Regulators in Australia have become increasingly focused on the conduct of financial services providers and their employees. The government has recently conducted numerous enquiries into bank executive conduct, financial planning, product design and insurance claims handling practices. This regulatory focus on conduct is reflected in new and proposed legislation. 

Proposed breach reporting changes

The government has issued a consultation paper proposing reforms to the existing breach reporting requirements for Australian financial services licence (AFSL) holders and new breach reporting requirements for Australian credit licence (ACL) holders.

The proposal is at an early stage, but some of the high level changes on which the government is seeking input include:

  • proposed amendments to clarify the types of breaches which must be reported to the Australian financial services regulator;
  • extending the reporting obligations to require reporting of significant breaches or other significant misconduct by an employee or representative of the AFSL holder;
  • modifying the timing requirements for reporting a breach such that breaches must be reported within ten business days of the AFSL holder becoming aware of a breach or having reason to suspect that a breach has occurred (the current regime provides that the ten business day limit on reporting starts from when the licensee breaches or “is likely to breach” certain laws so the proposal imposes a lower threshold for the triggering of the reporting requirements); and
  • extending the breach reporting requirements to ACL holders who have not been previously subject to this regime (currently ACL holders are only required to lodge an annual compliance certificate).

Banking Executive Accountability

The government has also announced its intention to implement a new “Banking Executive Accountability” regime that will apply to prudentially regulated banks in Australia. Although at an early stage, the government has said that this regime will likely include requirements for banking executives to be registered with the prudential regulator, strengthening the prudential regulator’s powers to remove and disqualify senior executives, new penalty provisions and rules on senior executive remuneration. These proposed reforms appear to share certain parallels with other regimes such as the Senior Managers Regime in the United Kingdom and the Manager in Charge regime in Hong Kong. To find out more about the first year of the UK Senior Managers regime, please see our article under ‘UK’.

Privacy self-reporting

From February 2018 (unless an earlier date is fixed by proclamation), organisations that handle personal information will be required to report certain types of data breaches to the Australian privacy regulator and affected individuals.
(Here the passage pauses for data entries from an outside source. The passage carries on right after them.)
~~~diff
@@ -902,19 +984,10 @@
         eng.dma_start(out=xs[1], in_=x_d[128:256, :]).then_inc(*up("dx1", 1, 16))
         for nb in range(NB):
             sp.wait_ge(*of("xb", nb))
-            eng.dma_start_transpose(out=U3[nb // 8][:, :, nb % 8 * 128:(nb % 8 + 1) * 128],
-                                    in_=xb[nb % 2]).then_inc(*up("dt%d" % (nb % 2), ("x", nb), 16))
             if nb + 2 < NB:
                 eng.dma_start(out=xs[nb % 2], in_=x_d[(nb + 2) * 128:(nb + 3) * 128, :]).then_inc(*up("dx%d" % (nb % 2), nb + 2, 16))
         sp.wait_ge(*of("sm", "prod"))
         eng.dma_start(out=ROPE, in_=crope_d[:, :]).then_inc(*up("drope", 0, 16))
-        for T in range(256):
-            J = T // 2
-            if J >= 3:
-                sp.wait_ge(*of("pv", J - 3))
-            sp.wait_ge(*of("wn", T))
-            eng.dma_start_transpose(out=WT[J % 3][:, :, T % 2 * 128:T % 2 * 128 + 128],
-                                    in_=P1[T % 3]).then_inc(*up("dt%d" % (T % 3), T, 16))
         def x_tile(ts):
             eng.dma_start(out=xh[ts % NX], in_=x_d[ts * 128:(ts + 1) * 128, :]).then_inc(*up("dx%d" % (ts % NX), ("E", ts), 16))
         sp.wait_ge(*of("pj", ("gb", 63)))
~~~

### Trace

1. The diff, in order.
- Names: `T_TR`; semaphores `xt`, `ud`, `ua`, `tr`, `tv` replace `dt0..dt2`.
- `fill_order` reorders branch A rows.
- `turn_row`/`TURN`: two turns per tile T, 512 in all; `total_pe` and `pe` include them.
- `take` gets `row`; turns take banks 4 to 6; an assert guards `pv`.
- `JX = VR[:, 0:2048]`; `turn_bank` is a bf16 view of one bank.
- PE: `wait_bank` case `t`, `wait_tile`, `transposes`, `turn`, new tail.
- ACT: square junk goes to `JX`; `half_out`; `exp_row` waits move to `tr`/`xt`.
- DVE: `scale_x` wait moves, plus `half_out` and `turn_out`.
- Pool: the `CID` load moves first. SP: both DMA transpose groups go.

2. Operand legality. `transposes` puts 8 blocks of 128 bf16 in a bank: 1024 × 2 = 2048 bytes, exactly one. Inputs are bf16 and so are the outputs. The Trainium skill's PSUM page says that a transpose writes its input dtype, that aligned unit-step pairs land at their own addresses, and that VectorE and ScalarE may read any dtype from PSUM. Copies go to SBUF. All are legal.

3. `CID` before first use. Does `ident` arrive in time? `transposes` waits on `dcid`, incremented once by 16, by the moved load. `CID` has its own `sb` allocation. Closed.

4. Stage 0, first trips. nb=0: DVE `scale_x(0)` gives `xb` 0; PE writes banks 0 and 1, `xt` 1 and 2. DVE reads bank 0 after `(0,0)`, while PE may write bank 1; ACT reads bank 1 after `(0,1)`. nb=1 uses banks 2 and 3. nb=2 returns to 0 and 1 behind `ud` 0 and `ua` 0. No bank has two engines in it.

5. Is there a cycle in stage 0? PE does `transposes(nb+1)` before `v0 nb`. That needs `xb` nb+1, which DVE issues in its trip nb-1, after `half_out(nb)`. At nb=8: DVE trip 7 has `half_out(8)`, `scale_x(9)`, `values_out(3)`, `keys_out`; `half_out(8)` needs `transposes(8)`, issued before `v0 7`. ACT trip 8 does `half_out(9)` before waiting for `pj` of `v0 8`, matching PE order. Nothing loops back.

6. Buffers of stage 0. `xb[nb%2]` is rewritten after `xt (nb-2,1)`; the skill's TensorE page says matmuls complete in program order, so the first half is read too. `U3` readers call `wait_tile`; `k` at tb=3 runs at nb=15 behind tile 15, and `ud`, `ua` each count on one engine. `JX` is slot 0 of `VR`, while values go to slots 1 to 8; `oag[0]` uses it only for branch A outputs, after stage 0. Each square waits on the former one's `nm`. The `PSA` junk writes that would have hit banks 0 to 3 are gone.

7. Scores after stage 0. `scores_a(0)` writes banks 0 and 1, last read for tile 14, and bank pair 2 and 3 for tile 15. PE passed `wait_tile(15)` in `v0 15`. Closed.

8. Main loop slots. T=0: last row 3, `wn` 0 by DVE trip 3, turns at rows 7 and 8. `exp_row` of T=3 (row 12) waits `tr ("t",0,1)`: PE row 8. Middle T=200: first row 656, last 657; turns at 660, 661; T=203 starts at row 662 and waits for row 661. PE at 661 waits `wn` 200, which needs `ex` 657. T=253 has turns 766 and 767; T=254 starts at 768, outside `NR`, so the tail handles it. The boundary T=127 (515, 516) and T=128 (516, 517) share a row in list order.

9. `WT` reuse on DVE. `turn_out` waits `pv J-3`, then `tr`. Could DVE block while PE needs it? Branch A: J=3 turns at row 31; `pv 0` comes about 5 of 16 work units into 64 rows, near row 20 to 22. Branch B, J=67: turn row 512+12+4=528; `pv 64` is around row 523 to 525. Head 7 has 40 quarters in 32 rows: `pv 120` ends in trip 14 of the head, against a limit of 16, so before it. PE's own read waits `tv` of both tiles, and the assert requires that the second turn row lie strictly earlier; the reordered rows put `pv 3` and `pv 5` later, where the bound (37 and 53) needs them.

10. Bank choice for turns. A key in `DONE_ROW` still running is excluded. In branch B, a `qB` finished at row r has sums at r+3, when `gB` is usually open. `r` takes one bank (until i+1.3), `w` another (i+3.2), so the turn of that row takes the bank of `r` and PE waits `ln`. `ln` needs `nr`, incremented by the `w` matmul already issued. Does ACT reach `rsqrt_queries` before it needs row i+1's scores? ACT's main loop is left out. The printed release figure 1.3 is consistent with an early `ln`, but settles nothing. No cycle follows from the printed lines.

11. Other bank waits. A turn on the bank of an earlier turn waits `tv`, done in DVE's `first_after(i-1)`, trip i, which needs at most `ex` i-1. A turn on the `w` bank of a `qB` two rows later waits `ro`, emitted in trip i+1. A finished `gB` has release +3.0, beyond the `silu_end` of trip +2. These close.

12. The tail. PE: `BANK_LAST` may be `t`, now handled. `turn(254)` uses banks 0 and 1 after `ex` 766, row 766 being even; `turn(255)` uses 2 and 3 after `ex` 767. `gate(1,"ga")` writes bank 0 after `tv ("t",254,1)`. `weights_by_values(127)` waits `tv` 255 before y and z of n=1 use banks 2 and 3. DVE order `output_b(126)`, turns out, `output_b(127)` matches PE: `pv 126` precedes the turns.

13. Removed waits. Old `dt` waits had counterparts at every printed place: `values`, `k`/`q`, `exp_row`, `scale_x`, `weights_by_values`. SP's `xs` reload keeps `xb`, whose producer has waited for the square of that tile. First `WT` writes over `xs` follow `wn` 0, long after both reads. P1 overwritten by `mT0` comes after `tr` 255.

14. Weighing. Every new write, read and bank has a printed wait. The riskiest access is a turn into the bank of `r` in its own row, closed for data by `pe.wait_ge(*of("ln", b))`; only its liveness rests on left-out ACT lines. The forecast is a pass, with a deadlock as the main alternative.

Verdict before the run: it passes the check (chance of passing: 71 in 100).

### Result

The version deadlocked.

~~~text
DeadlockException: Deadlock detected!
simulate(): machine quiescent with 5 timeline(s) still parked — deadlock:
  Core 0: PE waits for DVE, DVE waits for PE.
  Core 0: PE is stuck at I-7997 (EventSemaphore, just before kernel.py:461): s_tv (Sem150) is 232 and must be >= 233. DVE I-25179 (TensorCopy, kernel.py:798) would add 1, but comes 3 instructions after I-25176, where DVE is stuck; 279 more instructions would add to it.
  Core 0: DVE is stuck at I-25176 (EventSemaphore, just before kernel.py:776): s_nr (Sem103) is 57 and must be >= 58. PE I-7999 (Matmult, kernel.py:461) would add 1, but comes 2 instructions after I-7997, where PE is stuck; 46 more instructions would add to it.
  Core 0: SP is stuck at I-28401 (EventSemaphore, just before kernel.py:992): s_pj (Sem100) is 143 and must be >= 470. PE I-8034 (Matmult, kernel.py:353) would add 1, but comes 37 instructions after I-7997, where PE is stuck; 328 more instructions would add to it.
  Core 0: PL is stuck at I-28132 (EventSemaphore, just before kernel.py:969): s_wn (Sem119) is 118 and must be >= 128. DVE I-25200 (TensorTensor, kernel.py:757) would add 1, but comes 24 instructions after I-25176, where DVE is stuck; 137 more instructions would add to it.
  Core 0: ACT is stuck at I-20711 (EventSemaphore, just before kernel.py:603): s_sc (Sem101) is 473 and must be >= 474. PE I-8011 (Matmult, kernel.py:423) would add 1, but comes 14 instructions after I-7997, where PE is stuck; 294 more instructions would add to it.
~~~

Reportable data breaches are where personal information has been accessed or disclosed without
authorisation (or has been lost where unauthorised access or disclosure is likely to occur) and a reasonable person would conclude that this would likely result in serious harm to the individuals to whom the information relates.
 

The regulators’ increased focus on conduct and accountability make it all the more important for AFSL holders and banks to have robust processes and a strong culture of compliance.

Further information

This case summary is part of the Allen & Overy Legal & Regulatory Risk Note, a quarterly publication.  For more information please contact Karen Birch – karen.birch@allenovery.com, or tel +44 20 3088 3710.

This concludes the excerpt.